Mountain pass in Henan, China

Hulao Pass (虎牢關 (虎牢关, Hǔláo Guān, Tiger Cage Pass)) is a choke point northwest of Xingyang, Henan province, China in the foothills of Mount Song. It is the site of many historical battles, being the eastern guard for the capital Luoyang for several dynasties. With Mount Song to the south, the Yellow River to the north, the pass holds up a formidable defense. Many defensive structures have been set up here throughout history, dating from the Warring States period when a checkpoint is set up here. The pass became fortified in the Tang dynasty.

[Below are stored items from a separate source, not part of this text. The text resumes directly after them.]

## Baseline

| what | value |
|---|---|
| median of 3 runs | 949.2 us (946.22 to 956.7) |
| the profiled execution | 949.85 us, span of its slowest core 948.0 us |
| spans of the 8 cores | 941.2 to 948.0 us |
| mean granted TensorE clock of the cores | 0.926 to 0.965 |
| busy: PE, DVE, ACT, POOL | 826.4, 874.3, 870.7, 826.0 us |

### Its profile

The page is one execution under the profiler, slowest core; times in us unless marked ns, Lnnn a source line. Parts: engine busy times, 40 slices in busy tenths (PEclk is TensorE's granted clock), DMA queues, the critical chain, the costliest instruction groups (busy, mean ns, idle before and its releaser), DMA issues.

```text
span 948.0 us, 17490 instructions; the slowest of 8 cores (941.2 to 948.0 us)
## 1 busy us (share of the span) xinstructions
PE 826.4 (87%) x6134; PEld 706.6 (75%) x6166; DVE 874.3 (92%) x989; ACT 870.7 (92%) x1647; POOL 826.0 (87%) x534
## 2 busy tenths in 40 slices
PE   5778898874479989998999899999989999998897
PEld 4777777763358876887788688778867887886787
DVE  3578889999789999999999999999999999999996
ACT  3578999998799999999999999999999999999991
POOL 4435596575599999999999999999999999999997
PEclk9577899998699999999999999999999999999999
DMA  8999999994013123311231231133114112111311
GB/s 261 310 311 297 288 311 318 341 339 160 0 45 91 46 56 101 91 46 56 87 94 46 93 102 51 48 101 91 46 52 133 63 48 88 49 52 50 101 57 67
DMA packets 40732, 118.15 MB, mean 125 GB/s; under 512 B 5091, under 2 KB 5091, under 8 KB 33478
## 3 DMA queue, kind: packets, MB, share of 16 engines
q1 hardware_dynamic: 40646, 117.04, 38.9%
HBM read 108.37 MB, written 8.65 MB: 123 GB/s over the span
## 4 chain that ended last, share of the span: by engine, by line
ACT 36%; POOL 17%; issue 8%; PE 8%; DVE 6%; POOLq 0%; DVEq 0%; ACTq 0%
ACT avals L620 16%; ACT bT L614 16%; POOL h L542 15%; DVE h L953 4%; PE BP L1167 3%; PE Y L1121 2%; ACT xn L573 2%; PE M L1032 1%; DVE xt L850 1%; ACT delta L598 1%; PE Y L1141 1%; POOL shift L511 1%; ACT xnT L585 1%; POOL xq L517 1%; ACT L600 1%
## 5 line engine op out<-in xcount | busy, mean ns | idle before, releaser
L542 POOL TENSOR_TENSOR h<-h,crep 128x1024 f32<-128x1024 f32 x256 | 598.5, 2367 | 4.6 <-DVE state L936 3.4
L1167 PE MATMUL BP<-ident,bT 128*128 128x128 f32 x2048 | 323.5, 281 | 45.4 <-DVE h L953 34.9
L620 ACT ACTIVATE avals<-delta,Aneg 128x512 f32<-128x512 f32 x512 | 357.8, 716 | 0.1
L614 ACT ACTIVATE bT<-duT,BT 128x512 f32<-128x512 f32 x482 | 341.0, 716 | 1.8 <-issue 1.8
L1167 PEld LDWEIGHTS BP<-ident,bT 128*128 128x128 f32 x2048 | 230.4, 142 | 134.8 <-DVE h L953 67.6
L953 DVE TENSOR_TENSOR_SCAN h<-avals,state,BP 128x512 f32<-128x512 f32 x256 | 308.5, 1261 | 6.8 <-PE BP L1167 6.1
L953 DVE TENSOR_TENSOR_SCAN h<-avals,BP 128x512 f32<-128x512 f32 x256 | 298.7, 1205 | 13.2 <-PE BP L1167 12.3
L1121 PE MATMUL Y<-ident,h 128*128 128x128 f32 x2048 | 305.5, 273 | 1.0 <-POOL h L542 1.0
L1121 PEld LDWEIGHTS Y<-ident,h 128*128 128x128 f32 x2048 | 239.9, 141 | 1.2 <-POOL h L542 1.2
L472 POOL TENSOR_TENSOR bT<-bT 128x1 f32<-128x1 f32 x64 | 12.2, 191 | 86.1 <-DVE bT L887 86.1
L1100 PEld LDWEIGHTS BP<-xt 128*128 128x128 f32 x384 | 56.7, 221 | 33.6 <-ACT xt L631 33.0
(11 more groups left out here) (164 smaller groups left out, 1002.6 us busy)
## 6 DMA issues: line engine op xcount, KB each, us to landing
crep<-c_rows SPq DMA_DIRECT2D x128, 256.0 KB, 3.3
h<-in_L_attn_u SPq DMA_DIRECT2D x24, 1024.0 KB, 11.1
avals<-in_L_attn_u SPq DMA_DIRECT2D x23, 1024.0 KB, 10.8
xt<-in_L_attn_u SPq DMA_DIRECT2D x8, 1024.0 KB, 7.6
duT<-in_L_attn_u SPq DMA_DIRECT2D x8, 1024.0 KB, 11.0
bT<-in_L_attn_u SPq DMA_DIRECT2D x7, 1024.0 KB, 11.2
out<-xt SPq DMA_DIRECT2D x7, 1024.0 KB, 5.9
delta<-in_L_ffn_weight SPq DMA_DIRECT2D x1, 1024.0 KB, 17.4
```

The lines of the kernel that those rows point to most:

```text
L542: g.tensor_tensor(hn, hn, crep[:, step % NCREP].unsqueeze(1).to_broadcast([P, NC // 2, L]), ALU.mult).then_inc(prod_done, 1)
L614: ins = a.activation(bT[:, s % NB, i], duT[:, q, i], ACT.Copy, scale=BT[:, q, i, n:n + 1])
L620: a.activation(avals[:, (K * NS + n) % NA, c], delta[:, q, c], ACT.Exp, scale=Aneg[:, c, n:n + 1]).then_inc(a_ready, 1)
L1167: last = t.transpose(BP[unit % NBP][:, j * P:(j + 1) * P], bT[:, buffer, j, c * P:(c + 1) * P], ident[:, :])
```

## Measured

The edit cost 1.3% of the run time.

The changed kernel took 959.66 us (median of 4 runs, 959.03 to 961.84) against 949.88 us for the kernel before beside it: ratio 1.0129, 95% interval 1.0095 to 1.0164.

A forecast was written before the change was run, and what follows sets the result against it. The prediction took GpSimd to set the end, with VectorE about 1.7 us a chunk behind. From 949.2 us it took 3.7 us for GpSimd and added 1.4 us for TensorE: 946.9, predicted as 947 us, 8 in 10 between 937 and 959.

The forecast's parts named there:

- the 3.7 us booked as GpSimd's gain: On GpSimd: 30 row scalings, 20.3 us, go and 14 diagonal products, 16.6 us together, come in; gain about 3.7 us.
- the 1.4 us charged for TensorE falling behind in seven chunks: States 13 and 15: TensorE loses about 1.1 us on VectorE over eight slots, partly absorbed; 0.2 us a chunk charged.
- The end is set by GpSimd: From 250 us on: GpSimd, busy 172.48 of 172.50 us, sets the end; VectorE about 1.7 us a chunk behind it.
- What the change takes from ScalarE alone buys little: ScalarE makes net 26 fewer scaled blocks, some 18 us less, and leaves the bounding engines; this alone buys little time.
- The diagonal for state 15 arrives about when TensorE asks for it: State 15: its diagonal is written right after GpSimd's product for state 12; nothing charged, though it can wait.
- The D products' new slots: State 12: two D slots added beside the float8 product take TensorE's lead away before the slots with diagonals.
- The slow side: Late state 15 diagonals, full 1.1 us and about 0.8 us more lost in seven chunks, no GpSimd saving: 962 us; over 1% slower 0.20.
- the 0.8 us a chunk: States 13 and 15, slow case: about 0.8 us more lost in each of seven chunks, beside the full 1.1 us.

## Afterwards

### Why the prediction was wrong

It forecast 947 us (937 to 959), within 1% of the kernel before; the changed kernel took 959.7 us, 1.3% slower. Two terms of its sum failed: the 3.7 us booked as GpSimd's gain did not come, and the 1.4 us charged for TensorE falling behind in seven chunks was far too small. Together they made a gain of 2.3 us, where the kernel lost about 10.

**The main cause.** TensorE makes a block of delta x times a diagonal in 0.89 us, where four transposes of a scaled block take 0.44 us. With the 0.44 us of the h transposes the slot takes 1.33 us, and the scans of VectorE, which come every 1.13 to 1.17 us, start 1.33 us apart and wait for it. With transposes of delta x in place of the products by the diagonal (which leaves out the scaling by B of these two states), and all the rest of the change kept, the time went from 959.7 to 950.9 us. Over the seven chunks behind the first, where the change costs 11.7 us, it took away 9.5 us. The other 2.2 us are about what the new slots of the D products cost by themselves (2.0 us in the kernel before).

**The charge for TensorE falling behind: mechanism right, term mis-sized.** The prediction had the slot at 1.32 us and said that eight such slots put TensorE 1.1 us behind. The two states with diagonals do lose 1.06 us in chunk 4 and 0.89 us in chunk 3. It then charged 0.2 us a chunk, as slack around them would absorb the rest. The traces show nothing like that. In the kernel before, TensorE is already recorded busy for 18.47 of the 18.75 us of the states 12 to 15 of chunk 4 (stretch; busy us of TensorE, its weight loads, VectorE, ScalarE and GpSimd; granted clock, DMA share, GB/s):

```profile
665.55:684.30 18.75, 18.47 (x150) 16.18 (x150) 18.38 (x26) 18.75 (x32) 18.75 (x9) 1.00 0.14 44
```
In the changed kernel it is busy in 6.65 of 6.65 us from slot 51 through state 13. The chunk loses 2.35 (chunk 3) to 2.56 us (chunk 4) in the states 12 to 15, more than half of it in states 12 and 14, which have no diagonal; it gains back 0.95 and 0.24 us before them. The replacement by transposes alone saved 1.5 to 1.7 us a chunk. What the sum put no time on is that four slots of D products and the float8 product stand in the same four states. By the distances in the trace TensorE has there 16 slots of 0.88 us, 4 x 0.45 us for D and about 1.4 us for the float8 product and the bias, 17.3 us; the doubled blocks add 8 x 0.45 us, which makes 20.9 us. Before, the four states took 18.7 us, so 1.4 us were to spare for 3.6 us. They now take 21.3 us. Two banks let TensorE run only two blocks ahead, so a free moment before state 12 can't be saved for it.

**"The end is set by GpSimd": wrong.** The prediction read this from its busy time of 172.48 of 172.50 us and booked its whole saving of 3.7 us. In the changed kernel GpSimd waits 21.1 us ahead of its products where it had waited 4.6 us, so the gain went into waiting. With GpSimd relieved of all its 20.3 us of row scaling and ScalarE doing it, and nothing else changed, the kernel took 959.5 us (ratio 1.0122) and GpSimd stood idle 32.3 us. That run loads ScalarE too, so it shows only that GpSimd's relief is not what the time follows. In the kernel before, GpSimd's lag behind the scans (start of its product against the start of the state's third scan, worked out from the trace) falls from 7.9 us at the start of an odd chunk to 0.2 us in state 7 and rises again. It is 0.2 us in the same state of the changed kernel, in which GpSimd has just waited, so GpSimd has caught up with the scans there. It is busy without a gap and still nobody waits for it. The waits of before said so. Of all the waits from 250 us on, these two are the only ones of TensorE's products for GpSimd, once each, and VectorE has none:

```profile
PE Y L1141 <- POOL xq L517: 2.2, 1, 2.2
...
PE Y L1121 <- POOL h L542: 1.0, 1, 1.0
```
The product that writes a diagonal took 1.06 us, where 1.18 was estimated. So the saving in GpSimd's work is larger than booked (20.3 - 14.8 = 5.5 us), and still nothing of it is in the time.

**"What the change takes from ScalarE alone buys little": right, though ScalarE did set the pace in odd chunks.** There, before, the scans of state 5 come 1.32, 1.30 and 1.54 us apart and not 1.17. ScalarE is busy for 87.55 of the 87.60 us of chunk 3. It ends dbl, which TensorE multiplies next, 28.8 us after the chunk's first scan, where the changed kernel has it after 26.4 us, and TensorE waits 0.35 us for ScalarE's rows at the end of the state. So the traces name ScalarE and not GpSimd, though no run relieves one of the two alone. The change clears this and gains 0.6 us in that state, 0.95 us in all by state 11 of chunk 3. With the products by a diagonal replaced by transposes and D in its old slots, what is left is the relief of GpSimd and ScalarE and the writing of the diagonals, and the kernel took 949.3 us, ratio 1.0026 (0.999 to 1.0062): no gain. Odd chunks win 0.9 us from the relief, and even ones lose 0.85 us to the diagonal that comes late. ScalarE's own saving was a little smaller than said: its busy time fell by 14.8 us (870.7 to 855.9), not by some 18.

The name Hulao, or "Tiger Cage", came to be when King Mu of Zhou trapped a tiger in this place. It also had the name of Wulao Pass (武牢關) at one time in the Tang dynasty, due to a naming taboo — the grandfather of Emperor Gaozu of Tang was named Li Hu. The pass also held the name Sishui Pass (汜水關) from time to time, which brought much confusion whether Hulao Pass and Sishui Pass are referring to the same pass. Luo Guanzhong, the author of Romance of the Three Kingdoms, apparently also got confused over the names and treated Sishui Pass and Hulao Pass as two places when they should be one.

Numerous battles were said to have been fought here. Among the most famous is the Battle of Hulao Pass, where a coalition of dissidents led by Yuan Shao clashed with Dong Zhuo's elite armies in the novel Romance of the Three Kingdoms. Also here, in the Battle of Hulao of 621, Li Shimin defeated Dou Jiande and forced Wang Shichong to surrender, laying the foundation to the Tang dynasty. The classic novel Fengshen Yanyi (set over a thousand years before the Three Kingdoms period) depicts two major battles taking place in this pass (in chapters 33 & 76).